Name:             dex
Labels:           app=dex
          kustomize.toolkit.fluxcd.io/name=dex
          kustomize.toolkit.fluxcd.io/namespace=dex
Namespace:        dex
Address:          10.99.31.183
Ingress Class:    nginx
Default backend:  <default>
Rules:
Host                             Path  Backends
----                             ----  --------
auth.ccnp-mgt01.com.toto  
                           /   dex:5556 (172.16.11.254:5556,172.16.18.29:5556,172.16.21.229:5556)
Annotations:                       nginx.ingress.kubernetes.io/backend-protocol: HTTPS
                           nginx.ingress.kubernetes.io/ssl-passthrough: true
                           nginx.ingress.kubernetes.io/ssl-redirect: true
Events:                            <none>

How to reproduce this issue:

Create an ingress with ssl-passthrough:

apiVersion: networking.k8s.io/v1
kind: Ingress
metadata:
  annotations:
    nginx.ingress.kubernetes.io/backend-protocol: HTTPS
    nginx.ingress.kubernetes.io/ssl-passthrough: "true"
    nginx.ingress.kubernetes.io/ssl-redirect: "true"
  name: dex
  namespace: dex
spec:
  ingressClassName: nginx
  rules:
  - host: auth.ccnp-mgt01.com.toto
    http:
      paths:
      - backend:
          service:
            name: dex
            port:
              number: 5556
        path: /
        pathType: ImplementationSpecific

add the parameter: --disable-full-test to ingress-controller

after some time and config reload the issue appear

Anything else we need to know:

the issue seems to be present only with --disable-full-test parameter set. A restart of nginx reload all the config and solve the issue temporarly

k8s-ci-robot commented 1 year ago

This issue is currently awaiting triage.

If Ingress contributors determines this is a relevant issue, they will accept it by applying the triage/accepted label and provide further guidance.

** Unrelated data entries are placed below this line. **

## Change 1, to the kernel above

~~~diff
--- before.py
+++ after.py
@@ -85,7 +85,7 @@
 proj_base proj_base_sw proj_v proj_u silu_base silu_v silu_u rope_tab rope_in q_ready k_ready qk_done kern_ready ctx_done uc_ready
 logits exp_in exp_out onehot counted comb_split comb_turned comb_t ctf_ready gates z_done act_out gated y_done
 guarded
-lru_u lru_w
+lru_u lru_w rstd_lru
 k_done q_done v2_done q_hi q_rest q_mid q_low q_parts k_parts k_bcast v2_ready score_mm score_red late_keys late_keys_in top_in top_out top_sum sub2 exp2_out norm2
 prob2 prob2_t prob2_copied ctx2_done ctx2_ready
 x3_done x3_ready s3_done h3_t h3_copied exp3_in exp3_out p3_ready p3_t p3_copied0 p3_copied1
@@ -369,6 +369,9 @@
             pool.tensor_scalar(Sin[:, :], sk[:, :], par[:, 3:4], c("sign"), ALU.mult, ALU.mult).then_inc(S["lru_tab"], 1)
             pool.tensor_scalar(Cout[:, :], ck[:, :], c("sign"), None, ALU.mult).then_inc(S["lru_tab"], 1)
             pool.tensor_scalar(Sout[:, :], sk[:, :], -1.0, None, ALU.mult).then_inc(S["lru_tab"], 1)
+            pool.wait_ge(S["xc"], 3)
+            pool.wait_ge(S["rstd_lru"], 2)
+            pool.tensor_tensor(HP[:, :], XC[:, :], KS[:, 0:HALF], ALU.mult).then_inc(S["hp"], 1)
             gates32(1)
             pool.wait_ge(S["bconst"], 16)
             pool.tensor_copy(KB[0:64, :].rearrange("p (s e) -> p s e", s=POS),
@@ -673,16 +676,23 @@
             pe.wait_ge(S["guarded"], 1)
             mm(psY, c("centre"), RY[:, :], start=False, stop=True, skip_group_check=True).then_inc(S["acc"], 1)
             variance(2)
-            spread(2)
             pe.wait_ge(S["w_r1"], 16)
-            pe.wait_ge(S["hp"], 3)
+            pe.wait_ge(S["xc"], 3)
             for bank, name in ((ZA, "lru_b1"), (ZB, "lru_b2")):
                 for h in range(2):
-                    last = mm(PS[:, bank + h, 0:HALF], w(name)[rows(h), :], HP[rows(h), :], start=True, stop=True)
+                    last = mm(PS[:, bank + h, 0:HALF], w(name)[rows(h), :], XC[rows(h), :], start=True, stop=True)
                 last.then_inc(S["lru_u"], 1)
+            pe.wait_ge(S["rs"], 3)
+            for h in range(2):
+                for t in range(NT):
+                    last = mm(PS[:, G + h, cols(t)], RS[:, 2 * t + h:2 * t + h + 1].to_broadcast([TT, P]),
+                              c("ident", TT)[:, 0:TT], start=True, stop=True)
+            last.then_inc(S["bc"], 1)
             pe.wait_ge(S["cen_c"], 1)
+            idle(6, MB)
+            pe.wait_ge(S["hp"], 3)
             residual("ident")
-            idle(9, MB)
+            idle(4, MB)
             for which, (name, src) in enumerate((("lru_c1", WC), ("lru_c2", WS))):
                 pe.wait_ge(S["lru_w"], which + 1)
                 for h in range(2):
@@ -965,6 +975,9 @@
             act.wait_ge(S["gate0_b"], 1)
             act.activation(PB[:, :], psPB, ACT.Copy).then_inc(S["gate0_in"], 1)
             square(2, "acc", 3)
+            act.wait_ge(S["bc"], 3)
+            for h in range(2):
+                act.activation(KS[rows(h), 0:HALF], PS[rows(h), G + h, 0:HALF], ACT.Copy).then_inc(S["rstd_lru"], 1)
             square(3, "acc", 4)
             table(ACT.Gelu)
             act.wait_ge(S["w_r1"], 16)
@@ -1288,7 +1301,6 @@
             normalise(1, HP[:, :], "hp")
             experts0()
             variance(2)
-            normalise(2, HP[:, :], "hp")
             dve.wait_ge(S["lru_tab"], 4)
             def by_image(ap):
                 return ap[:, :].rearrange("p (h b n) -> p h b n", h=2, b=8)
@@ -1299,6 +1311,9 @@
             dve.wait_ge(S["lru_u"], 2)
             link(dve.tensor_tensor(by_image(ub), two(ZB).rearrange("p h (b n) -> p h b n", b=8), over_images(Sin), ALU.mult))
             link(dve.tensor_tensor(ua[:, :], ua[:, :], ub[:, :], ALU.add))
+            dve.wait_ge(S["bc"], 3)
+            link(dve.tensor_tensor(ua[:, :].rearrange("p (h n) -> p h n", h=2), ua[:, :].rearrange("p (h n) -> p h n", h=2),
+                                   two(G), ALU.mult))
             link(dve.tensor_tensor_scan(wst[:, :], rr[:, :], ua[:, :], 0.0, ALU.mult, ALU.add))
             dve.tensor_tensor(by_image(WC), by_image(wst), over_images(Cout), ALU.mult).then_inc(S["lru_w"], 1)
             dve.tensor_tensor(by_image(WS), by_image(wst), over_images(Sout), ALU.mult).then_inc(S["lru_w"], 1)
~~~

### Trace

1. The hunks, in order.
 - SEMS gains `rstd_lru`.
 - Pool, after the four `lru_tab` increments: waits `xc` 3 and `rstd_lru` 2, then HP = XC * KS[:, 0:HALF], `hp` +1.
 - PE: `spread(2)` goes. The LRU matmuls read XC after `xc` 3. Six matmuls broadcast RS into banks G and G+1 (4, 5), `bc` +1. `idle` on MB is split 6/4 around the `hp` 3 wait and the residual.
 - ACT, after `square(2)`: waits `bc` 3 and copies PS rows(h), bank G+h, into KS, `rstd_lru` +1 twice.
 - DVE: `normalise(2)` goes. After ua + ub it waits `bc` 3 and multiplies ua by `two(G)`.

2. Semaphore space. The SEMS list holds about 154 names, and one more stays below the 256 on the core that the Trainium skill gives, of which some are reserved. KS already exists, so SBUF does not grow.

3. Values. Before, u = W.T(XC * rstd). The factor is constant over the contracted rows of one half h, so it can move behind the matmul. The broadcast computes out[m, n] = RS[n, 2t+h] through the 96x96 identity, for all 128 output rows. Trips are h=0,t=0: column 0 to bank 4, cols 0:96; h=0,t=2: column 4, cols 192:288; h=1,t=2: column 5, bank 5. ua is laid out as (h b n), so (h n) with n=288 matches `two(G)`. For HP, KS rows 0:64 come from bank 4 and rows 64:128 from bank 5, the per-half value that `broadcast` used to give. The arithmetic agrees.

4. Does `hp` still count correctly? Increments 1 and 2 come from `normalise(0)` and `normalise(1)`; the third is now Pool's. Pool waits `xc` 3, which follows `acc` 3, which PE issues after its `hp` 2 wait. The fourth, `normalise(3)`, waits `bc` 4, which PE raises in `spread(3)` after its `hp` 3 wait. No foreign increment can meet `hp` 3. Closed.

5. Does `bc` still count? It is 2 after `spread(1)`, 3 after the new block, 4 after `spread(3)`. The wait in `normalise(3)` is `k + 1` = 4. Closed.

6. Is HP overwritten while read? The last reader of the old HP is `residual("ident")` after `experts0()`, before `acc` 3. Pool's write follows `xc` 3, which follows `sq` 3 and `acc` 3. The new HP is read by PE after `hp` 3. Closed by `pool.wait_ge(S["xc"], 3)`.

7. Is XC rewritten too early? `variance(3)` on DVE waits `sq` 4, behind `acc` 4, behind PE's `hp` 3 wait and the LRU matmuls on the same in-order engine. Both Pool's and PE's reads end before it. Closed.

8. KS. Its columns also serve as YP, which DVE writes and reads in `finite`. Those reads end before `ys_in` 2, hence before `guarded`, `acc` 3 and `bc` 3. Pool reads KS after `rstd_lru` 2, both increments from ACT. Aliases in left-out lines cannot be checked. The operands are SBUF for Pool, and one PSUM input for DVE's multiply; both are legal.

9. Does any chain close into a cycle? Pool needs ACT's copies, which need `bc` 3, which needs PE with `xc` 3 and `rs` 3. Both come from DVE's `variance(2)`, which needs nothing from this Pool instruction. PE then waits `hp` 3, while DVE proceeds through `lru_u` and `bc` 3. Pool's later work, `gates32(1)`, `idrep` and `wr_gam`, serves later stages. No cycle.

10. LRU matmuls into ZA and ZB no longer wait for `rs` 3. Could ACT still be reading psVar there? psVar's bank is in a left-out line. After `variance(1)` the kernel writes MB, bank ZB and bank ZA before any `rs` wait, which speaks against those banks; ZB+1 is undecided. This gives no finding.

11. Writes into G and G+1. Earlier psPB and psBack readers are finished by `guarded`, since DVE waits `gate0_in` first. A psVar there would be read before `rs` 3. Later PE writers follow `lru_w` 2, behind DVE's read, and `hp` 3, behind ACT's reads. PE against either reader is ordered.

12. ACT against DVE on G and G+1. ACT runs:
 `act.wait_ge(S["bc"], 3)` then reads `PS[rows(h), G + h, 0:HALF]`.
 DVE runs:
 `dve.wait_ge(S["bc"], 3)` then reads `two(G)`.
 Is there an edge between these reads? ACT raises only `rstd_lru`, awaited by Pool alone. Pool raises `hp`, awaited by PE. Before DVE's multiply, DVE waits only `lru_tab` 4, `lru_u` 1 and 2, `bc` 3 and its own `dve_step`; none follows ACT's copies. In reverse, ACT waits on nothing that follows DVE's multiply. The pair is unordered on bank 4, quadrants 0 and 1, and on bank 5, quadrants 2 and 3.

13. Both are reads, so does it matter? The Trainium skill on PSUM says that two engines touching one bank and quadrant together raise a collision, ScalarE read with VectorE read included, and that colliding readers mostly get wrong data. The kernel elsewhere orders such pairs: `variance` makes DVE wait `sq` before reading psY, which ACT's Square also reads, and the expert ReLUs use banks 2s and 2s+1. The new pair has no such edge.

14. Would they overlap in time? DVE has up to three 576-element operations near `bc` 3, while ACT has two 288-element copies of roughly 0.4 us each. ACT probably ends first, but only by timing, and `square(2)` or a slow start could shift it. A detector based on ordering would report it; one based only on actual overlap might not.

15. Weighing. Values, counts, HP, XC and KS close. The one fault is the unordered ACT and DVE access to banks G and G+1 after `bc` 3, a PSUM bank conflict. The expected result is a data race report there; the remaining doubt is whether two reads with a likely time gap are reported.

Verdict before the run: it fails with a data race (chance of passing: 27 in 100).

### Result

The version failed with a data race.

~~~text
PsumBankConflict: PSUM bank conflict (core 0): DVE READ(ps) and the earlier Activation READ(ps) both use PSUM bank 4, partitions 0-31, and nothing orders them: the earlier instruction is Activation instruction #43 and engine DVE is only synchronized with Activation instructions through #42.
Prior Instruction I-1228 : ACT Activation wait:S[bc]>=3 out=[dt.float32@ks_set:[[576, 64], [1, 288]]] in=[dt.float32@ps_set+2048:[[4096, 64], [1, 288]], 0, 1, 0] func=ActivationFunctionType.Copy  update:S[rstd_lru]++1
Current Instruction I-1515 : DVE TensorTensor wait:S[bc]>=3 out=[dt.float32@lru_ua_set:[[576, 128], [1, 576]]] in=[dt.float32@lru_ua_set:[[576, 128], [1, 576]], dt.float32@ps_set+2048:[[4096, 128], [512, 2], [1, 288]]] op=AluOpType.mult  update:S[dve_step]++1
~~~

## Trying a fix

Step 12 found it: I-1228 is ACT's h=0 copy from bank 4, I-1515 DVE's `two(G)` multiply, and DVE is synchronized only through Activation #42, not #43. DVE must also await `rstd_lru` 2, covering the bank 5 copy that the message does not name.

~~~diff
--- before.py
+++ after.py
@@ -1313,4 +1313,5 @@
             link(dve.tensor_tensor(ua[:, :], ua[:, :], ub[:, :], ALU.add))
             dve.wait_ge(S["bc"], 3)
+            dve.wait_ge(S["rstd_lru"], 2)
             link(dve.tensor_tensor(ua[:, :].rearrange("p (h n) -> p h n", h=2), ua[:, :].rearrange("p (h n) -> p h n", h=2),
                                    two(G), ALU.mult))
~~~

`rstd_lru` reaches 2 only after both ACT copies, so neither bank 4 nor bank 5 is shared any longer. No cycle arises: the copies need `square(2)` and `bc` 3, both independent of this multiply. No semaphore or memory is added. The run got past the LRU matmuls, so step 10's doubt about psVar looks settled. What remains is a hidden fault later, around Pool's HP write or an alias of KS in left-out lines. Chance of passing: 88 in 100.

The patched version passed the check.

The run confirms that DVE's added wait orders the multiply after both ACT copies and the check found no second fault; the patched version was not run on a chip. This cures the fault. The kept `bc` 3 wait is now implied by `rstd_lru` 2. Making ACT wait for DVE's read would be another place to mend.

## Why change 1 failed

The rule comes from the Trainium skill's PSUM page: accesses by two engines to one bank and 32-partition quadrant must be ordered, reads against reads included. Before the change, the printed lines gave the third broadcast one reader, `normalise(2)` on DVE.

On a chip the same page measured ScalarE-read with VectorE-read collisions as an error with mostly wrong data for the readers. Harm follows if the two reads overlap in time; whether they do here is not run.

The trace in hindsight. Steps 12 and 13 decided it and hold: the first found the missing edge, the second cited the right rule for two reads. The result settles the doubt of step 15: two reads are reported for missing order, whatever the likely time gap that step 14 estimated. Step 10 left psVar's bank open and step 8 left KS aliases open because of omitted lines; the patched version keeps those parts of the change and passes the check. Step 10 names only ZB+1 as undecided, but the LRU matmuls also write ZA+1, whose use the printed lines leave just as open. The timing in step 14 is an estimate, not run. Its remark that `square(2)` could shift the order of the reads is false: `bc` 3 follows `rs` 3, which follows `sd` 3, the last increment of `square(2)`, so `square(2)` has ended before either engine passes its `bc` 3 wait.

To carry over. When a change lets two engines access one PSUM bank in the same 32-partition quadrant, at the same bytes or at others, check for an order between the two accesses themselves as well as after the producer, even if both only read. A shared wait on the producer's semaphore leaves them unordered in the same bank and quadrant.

The triage/accepted label can be added by org members by writing /triage accepted in a comment.

Instructions for interacting with me using PR comments are available [here](https://git.k8s.io/community/contributors/guide/pull-requests.md). If you have questions or suggestions related to my behavior, please file an issue against the [kubernetes/test-infra](https://github.com/kubernetes/test-infra/issues/new?title=Prow%20issue:) repository.

longwuyuan commented 1 year ago

/remove-kind bug

this message

"passing to" hostport="127.0.0.1:442" ->

shows a loopback ipaddress and it sort of implies you want a TLS connection to the ingress-controller pod on its internal loopback interface. Does not make sense. Much more data is needed as to understand this.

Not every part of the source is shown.